ASSIGNMENT: Beginning with the first line, please repeat the entries exactly and end on the line that contains "takes p1a and".

[Source data]
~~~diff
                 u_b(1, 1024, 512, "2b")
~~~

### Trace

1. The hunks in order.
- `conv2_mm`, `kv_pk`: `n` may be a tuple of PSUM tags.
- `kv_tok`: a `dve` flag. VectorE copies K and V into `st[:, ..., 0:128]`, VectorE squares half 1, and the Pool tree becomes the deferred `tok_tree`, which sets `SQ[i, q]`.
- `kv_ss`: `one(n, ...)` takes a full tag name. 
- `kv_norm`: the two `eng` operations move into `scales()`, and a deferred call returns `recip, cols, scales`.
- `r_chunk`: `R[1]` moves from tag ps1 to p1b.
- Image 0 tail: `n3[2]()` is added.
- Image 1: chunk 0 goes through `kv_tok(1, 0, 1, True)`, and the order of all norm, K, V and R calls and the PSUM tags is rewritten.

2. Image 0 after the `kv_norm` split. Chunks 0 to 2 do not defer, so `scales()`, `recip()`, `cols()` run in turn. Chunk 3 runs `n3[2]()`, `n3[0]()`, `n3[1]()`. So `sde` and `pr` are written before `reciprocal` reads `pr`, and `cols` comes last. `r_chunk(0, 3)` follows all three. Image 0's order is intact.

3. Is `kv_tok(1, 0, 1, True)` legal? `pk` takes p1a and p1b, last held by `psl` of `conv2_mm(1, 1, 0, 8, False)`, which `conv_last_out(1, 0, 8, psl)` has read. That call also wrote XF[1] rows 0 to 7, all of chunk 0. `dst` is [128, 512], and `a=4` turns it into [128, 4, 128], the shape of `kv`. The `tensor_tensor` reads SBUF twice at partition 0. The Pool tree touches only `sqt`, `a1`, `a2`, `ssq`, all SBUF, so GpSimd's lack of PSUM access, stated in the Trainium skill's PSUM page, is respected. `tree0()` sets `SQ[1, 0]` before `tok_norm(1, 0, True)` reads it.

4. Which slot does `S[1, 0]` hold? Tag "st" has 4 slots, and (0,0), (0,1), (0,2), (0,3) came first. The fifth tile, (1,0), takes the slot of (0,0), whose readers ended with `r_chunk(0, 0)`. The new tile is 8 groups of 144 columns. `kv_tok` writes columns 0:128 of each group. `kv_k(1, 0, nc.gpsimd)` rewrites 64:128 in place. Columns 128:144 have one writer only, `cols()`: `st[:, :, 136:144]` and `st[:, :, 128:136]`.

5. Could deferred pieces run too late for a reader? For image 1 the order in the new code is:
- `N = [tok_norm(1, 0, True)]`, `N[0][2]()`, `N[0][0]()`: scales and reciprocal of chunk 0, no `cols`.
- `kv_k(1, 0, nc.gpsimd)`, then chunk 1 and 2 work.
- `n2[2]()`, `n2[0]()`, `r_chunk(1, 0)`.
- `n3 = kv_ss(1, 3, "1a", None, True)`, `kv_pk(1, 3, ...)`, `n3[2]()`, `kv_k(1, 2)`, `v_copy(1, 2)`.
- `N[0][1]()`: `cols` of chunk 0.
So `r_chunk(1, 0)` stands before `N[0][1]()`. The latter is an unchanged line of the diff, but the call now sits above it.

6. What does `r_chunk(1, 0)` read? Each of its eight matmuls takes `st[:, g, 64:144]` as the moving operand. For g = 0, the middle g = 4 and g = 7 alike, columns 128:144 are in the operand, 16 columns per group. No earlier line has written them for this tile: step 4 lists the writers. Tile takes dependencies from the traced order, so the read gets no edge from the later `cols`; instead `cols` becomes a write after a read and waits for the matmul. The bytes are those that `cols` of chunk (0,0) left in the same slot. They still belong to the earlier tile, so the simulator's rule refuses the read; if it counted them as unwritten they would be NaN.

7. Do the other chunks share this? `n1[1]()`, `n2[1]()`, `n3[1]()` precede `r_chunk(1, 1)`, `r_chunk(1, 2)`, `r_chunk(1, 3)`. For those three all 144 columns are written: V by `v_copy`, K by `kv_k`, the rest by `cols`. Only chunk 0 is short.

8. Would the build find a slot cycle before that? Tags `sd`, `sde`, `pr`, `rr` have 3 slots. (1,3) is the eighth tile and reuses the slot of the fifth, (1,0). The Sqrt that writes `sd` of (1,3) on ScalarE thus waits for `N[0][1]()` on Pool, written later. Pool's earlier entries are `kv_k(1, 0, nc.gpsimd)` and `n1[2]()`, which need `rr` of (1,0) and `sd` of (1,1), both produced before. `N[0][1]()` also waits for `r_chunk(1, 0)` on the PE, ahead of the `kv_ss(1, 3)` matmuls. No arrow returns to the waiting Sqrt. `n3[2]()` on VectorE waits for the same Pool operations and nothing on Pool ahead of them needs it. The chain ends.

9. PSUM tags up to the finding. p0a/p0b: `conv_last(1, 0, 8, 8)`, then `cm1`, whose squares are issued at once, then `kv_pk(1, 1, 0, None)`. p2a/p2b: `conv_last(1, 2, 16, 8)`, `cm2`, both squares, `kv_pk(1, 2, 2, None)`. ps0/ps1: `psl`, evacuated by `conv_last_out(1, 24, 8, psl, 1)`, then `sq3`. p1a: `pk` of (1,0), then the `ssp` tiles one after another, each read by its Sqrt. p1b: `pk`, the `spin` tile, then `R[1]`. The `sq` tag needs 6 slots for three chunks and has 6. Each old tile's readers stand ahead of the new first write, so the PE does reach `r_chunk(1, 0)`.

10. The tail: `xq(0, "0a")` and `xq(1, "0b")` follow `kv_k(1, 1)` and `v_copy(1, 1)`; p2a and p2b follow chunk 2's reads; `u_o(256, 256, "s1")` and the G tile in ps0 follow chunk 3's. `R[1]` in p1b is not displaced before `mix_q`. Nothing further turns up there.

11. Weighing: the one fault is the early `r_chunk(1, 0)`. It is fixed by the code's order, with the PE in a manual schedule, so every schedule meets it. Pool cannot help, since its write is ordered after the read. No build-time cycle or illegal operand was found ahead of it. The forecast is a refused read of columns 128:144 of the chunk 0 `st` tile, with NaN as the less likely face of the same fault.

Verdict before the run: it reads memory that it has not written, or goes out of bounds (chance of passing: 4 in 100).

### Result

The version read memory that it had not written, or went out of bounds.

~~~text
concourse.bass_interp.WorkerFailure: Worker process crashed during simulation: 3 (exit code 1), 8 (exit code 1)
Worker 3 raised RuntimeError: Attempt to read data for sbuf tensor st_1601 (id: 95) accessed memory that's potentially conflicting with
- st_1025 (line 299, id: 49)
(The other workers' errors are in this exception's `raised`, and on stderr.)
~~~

REPLY TO THE EXERCISE:
~~~diff
                 u_b(1, 1024, 512, "2b")
~~~

### Trace

1. The hunks in order.
- `conv2_mm`, `kv_pk`: `n` may be a tuple of PSUM tags.
- `kv_tok`: a `dve` flag. VectorE copies K and V into `st[:, ..., 0:128]`, VectorE squares half 1, and the Pool tree becomes the deferred `tok_tree`, which sets `SQ[i, q]`.
- `kv_ss`: `one(n, ...)` takes a full tag name. 
- `kv_norm`: the two `eng` operations move into `scales()`, and a deferred call returns `recip, cols, scales`.
- `r_chunk`: `R[1]` moves from tag ps1 to p1b.
- Image 0 tail: `n3[2]()` is added.
- Image 1: chunk 0 goes through `kv_tok(1, 0, 1, True)`, and the order of all norm, K, V and R calls and the PSUM tags is rewritten.

2. Image 0 after the `kv_norm` split. Chunks 0 to 2 do not defer, so `scales()`, `recip()`, `cols()` run in turn. Chunk 3 runs `n3[2]()`, `n3[0]()`, `n3[1]()`. So `sde` and `pr` are written before `reciprocal` reads `pr`, and `cols` comes last. `r_chunk(0, 3)` follows all three. Image 0's order is intact.

3. Is `kv_tok(1, 0, 1, True)` legal? `pk` takes p1a and p1b, last held by `psl` of `conv2_mm(1, 1, 0, 8, False)`, which `conv_last_out(1, 0, 8, psl)` has read. That call also wrote XF[1] rows 0 to 7, all of chunk 0. `dst` is [128, 512], and `a=4` turns it into [128, 4, 128], the shape of `kv`. The `tensor_tensor` reads SBUF twice at partition 0. The Pool tree touches only `sqt`, `a1`, `a2`, `ssq`, all SBUF, so GpSimd's lack of PSUM access, stated in the Trainium skill's PSUM page, is respected. `tree0()` sets `SQ[1, 0]` before `tok_norm(1, 0, True)` reads it.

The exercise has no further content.